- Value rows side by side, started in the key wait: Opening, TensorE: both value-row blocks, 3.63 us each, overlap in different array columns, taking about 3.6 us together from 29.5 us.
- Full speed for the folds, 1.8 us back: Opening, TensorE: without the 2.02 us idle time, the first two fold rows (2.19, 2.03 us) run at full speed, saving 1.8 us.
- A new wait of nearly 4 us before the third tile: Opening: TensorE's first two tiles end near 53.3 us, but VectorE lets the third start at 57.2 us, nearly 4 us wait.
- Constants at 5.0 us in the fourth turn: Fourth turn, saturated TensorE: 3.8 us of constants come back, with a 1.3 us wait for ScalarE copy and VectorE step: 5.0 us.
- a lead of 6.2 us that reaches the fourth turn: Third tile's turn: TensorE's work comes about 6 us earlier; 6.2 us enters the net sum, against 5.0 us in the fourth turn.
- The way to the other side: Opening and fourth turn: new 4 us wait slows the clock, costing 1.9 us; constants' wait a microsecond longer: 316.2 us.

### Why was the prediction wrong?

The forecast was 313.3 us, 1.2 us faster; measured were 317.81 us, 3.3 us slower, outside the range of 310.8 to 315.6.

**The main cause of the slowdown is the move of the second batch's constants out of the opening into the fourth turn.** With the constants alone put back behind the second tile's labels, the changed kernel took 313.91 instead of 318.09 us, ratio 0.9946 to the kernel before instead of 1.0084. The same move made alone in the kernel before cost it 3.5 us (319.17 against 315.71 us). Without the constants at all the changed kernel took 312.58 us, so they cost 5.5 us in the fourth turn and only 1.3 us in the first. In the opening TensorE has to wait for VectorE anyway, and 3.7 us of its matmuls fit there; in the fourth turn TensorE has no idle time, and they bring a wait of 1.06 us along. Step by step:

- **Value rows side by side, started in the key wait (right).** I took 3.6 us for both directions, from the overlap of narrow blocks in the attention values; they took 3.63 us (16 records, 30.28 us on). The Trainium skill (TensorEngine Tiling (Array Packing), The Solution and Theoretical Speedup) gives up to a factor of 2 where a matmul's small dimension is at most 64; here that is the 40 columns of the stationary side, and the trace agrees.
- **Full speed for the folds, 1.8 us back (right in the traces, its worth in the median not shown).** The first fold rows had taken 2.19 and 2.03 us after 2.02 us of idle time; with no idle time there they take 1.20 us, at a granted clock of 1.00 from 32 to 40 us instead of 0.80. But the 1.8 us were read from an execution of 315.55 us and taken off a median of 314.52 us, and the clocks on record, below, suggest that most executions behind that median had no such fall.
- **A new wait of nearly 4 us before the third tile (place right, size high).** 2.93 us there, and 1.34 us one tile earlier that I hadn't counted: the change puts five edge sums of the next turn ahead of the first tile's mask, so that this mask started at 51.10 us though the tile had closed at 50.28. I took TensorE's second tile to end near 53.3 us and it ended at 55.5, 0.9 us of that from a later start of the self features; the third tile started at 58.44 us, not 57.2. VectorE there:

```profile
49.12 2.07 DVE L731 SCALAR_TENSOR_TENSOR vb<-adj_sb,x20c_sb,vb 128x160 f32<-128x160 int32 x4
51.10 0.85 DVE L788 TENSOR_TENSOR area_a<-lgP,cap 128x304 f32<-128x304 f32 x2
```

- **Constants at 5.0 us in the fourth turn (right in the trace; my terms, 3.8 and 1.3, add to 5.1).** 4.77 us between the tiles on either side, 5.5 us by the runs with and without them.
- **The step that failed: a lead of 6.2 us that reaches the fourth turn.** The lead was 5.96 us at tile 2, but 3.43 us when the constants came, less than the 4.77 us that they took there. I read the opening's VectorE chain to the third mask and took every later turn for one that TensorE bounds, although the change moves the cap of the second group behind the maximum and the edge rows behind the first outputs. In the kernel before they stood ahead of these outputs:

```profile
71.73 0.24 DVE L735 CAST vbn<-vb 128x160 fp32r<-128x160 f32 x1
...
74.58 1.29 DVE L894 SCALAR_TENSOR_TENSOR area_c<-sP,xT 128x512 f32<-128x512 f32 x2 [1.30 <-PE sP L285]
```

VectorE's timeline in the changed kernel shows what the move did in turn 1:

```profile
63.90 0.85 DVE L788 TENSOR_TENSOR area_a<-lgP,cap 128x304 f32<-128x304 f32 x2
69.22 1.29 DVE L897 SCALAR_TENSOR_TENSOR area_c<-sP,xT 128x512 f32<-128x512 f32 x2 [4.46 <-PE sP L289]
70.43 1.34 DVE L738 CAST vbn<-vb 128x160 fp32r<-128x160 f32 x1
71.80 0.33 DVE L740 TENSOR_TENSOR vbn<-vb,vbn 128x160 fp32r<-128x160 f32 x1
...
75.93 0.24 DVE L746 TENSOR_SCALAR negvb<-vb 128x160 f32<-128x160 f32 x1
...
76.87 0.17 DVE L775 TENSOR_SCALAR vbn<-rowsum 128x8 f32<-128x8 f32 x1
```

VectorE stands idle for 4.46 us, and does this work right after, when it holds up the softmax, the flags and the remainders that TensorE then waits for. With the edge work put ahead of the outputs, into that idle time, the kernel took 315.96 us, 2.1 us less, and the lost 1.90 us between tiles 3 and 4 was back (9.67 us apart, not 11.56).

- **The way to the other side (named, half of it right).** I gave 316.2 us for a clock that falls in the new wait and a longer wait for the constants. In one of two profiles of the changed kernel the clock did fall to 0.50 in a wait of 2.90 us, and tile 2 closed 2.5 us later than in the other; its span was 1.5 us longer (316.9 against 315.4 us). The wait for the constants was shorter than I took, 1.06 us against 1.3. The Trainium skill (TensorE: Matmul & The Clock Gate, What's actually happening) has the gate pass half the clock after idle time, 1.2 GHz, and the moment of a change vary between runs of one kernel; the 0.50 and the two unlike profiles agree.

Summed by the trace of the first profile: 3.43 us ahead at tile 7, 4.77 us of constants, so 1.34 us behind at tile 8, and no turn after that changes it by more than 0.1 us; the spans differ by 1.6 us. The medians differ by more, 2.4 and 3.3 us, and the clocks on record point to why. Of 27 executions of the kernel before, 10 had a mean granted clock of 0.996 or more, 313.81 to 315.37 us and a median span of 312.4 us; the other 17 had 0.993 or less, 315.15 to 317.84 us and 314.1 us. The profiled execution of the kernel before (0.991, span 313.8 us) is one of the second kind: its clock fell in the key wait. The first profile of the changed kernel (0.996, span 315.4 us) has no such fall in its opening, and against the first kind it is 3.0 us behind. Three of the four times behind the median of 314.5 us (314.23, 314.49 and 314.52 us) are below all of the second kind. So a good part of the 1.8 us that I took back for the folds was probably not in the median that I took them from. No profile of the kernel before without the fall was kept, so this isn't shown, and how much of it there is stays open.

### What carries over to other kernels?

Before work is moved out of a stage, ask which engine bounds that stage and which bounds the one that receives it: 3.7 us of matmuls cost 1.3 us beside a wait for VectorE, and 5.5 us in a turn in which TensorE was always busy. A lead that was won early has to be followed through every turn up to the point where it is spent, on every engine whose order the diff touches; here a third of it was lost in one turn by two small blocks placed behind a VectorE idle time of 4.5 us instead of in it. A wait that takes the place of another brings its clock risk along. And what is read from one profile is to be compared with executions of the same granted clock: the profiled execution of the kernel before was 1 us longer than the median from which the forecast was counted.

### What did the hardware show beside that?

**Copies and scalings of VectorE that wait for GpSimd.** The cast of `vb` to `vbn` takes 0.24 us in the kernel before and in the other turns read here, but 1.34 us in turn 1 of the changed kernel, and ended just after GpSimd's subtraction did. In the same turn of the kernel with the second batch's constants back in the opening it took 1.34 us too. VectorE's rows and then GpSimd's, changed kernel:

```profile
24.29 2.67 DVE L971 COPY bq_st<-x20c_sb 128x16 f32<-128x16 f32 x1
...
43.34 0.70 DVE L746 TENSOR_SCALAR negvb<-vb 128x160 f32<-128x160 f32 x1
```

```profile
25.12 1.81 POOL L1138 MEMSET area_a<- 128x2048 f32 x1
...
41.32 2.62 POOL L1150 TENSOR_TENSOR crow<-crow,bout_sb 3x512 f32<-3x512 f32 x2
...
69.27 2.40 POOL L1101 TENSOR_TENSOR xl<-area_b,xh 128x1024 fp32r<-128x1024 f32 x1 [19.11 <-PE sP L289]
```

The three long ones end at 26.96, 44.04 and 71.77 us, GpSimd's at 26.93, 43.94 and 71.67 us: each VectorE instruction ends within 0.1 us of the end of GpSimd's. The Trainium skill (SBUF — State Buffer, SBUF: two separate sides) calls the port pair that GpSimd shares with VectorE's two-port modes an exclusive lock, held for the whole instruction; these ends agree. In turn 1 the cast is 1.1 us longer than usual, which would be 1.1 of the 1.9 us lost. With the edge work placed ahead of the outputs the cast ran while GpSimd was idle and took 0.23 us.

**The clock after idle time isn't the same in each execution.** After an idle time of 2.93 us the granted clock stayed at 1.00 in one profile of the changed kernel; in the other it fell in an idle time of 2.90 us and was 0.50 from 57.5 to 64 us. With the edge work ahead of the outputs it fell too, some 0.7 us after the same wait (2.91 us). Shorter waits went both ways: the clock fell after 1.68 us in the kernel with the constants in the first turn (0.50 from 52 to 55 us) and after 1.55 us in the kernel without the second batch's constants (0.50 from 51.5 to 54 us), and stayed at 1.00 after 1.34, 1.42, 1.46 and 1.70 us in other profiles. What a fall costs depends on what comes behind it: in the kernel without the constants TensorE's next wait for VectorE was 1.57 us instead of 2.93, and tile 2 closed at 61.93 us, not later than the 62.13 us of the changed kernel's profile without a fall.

TASK REQUIREMENTS: Exactly the lines running from the top of the records to the line that contains "- A new wait", inclusive, must be set down, and nothing more.

SOLUTION:
- Value rows side by side, started in the key wait: Opening, TensorE: both value-row blocks, 3.63 us each, overlap in different array columns, taking about 3.6 us together from 29.5 us.
- Full speed for the folds, 1.8 us back: Opening, TensorE: without the 2.02 us idle time, the first two fold rows (2.19, 2.03 us) run at full speed, saving 1.8 us.
- A new wait of nearly 4 us before the third tile: Opening: TensorE's first two tiles end near 53.3 us, but VectorE lets the third start at 57.2 us, nearly 4 us wait.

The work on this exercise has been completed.